Description
Short description: Copying mutable.HashSet (adding all elements of a mutable.HashSet to an empty mutable.HashSet) is very slow.
Cause: Excessive collisions results from the characteristic of the FlatHashTable#index method and lack of the sizeHint method.
Possible fix: Modify FlatHashTable#index method and/or implement sizeHint method.
Detailed Description:
Running attached benchmark script, copying mutable.HashSet is 100x slower than java.util.HashSet.
This only occurs when adding all elements of a mutable.HashSet to an empty HashSet.
If we sort the values before adding to a HashSet, it runs fast.
After careful inspection, I found that:
- HashSet is implemented using FlatHashTable, an open addressing hash table with linear probing.

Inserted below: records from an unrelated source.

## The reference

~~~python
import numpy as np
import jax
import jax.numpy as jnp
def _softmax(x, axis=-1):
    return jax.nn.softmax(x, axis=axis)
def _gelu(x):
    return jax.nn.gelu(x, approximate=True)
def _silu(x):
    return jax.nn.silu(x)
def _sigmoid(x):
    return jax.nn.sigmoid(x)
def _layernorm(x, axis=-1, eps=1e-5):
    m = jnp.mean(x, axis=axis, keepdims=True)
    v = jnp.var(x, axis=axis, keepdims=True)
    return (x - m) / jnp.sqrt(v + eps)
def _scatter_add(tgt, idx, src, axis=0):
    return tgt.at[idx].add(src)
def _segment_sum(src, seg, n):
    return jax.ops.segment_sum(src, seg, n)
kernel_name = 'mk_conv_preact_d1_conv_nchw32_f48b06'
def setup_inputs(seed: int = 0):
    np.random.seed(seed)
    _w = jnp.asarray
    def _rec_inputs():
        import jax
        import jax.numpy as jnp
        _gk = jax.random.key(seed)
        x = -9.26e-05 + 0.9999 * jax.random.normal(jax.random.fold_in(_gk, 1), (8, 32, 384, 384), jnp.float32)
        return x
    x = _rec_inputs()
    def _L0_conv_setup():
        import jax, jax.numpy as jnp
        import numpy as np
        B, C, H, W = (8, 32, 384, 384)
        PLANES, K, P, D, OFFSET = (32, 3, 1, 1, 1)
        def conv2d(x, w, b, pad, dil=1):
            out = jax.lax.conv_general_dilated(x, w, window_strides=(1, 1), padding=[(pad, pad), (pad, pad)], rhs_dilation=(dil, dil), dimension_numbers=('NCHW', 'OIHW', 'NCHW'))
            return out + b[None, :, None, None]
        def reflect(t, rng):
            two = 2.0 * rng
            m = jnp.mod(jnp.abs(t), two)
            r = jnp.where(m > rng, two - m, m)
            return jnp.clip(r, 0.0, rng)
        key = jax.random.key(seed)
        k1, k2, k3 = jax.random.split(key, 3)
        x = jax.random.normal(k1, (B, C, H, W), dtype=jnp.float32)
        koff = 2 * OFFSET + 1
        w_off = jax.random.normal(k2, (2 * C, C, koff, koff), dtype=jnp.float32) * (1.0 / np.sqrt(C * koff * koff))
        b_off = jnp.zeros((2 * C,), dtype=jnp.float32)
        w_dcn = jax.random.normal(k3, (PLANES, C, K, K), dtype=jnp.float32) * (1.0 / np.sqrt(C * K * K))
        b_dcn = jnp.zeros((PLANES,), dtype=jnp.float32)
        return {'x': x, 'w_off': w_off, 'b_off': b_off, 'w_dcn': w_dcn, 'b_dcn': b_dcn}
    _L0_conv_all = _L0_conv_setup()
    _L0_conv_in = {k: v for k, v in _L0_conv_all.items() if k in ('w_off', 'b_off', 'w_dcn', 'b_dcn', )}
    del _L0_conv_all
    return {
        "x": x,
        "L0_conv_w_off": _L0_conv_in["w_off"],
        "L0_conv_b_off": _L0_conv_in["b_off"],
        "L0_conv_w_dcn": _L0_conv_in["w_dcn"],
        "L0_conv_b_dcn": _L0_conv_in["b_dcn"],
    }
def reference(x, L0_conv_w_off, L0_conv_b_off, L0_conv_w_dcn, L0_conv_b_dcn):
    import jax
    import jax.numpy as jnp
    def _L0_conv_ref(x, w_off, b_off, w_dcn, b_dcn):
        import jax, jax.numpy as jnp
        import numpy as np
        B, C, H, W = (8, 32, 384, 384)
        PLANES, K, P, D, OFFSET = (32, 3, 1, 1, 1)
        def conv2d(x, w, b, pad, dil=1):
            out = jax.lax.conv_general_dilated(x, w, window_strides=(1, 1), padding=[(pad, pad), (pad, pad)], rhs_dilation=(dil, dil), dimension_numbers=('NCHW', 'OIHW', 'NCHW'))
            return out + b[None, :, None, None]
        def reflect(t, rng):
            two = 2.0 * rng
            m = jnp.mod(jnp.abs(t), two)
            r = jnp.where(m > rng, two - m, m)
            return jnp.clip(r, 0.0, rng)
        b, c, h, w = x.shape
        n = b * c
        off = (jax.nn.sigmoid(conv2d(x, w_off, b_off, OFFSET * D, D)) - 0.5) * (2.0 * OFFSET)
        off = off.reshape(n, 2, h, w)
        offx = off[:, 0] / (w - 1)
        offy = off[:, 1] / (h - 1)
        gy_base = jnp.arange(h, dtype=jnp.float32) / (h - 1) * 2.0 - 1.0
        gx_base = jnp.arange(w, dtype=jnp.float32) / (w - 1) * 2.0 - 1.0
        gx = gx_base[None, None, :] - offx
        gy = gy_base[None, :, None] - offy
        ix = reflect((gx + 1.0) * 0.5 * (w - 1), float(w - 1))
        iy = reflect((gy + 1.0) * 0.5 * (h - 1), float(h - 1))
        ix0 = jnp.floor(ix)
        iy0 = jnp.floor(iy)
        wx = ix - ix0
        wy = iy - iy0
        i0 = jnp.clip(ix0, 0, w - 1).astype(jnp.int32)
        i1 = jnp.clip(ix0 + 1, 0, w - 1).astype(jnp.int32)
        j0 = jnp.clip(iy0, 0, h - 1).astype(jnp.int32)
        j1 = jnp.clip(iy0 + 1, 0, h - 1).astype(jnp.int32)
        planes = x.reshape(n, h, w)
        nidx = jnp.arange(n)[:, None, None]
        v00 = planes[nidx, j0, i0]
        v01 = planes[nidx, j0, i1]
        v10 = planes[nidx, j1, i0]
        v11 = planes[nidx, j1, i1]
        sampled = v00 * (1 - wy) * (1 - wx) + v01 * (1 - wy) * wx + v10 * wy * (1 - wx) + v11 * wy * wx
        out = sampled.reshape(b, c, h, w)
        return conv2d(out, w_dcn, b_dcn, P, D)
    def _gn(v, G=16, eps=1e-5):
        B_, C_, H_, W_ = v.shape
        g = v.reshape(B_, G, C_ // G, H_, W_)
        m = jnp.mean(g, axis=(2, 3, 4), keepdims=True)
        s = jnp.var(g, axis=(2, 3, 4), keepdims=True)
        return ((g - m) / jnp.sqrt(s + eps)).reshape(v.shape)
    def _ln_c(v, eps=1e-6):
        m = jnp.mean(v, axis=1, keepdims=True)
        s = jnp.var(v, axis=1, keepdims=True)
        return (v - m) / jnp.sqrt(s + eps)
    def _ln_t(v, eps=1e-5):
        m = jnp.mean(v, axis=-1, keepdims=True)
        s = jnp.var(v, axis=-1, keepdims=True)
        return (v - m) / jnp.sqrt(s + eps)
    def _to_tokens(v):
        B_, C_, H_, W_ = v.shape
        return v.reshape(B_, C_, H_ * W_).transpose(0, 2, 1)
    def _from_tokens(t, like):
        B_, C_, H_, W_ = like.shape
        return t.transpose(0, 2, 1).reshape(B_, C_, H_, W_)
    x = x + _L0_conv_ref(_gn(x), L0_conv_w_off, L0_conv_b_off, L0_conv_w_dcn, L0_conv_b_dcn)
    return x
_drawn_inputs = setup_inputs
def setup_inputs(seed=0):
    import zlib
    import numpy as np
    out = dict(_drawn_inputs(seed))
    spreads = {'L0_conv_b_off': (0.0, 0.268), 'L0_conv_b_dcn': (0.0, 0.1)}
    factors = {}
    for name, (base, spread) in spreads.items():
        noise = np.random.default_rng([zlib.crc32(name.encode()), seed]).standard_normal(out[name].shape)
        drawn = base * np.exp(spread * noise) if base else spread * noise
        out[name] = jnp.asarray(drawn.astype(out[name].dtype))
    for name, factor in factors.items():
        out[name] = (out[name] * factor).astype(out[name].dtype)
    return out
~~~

- HashSet nor FlatHashTable implements sizeHint, so that the hash table grows as elements are added.
- FlatHashTable#index, the method computing the slot index, uses the upper bits of improved hash code.

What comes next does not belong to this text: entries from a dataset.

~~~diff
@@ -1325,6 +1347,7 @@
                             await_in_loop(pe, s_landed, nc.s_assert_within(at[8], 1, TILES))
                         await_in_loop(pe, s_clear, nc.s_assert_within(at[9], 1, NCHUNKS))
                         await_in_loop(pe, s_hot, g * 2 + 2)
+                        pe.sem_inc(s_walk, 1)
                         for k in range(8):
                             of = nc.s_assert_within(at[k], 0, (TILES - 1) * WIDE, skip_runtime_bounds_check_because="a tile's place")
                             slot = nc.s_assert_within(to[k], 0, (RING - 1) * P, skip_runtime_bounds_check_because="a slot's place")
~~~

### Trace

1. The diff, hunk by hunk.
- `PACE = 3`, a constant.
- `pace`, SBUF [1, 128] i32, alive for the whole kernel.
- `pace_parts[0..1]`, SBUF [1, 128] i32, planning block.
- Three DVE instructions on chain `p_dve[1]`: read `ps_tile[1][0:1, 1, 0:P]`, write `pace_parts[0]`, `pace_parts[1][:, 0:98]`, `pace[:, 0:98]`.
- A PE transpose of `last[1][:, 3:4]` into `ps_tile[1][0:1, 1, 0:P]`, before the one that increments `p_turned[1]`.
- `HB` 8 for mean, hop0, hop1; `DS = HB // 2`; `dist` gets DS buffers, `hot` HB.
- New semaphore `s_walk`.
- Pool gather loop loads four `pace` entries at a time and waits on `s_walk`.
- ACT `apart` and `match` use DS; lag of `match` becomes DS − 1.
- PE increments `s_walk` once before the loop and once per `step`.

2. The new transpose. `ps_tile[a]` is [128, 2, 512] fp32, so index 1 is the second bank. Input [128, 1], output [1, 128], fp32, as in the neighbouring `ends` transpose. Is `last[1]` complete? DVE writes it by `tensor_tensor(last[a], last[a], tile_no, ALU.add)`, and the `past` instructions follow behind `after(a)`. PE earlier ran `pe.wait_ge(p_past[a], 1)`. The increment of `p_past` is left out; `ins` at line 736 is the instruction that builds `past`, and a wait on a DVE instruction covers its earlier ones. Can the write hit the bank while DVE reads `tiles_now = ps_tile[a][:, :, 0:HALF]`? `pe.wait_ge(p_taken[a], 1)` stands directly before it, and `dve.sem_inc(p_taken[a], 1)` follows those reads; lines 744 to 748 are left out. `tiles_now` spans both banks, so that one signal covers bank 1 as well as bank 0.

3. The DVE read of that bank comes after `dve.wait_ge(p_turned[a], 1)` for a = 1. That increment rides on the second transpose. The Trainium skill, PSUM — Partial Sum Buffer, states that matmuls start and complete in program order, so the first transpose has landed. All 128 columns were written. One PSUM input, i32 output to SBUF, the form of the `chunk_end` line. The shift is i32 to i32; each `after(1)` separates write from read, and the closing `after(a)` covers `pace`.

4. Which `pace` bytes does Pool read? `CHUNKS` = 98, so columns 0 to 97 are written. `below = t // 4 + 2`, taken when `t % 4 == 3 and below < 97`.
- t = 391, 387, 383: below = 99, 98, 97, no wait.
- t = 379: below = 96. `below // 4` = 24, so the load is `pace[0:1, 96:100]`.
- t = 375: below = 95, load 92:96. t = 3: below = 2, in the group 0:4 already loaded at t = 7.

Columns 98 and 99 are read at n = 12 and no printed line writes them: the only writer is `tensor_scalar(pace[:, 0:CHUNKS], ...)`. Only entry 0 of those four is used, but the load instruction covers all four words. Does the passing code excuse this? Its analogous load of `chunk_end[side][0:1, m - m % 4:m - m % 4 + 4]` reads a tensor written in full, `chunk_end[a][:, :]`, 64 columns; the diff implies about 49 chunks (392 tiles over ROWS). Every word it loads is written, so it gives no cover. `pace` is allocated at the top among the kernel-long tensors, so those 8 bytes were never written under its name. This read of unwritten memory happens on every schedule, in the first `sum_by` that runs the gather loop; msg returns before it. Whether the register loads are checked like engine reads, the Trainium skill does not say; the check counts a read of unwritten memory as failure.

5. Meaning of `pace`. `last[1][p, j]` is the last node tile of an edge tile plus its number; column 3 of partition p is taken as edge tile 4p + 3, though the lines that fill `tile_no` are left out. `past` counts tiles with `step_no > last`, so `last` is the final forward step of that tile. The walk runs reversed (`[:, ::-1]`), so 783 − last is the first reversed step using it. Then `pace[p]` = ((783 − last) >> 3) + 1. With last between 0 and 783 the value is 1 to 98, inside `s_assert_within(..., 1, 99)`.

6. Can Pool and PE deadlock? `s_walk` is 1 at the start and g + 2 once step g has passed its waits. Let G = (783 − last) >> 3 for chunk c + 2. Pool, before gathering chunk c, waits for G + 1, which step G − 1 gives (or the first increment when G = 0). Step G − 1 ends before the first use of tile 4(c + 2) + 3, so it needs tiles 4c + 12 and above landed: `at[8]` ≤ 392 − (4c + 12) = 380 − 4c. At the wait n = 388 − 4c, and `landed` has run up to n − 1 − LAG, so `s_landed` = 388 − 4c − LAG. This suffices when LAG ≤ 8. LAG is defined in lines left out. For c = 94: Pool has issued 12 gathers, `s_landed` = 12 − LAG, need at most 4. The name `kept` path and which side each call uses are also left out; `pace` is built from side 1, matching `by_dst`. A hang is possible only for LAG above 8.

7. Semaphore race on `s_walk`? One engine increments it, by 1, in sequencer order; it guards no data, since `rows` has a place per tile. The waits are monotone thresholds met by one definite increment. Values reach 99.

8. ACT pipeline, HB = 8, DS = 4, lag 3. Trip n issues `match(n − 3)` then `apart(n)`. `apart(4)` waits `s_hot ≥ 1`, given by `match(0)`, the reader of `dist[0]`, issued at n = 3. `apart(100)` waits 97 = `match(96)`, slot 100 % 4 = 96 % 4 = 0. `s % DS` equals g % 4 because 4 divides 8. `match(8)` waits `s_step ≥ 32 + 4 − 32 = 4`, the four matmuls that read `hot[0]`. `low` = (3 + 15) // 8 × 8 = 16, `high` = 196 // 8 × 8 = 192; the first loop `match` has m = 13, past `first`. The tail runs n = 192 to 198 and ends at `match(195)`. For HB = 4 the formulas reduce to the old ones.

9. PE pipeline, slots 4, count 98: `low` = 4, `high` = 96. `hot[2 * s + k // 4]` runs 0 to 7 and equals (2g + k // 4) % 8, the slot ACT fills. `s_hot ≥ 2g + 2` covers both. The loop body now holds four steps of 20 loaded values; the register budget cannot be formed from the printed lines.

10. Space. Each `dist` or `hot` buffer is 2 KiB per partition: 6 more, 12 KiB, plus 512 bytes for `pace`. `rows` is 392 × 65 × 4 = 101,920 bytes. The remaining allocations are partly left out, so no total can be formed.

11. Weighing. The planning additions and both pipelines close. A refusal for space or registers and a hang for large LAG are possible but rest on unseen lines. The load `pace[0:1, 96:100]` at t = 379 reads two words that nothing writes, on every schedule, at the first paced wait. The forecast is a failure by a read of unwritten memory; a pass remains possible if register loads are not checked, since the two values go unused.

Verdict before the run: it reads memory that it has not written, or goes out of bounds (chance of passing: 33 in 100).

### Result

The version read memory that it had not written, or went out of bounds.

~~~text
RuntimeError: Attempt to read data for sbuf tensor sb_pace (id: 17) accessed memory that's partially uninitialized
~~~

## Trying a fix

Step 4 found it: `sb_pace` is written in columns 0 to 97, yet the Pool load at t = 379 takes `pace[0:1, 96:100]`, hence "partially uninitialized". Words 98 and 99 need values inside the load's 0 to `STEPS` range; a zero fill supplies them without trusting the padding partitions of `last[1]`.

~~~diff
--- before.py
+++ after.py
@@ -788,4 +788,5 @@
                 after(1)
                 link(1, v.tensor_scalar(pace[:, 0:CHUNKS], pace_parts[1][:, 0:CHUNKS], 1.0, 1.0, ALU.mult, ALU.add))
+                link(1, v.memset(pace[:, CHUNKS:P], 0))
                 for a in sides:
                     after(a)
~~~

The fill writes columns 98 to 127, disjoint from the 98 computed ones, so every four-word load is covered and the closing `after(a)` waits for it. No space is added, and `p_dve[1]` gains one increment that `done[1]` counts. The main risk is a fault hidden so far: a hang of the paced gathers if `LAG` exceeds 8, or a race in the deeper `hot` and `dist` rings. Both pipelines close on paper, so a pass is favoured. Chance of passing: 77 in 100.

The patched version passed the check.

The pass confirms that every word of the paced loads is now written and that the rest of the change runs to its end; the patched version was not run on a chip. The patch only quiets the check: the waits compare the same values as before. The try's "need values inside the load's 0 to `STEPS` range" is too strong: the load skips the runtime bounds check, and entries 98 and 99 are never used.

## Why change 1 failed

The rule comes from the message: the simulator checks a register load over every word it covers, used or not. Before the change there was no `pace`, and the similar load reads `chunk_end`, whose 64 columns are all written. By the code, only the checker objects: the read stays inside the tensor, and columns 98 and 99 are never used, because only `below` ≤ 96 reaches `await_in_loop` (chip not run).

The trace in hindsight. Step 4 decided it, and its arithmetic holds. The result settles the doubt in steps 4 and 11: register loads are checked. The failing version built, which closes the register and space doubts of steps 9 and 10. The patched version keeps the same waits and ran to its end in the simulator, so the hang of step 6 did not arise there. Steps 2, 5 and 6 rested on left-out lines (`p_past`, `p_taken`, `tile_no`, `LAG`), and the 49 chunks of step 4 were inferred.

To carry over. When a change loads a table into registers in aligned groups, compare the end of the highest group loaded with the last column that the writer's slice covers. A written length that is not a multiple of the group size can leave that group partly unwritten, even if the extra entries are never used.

- The smaller hash table, the fewer bits are used.
- The foreach method enumerates the elements in FlatHashTable#index order.
- Consequently, the higher bits of improved hash codes of successive elements are almost same.
- This results in higher collision rate until the table grow up enough.
The FlatHashTable#index method is modified at 2.9.x.
At 2.8.x, it uses the lower bits of improved hash code, so that the problem does not occurred.
A possible fix is to use the lower bits of improved hash code, but I am not sure about other impacts on characteristics of the method.
Another possible fix is to implement sizeHint method and call it from ++= and other methods.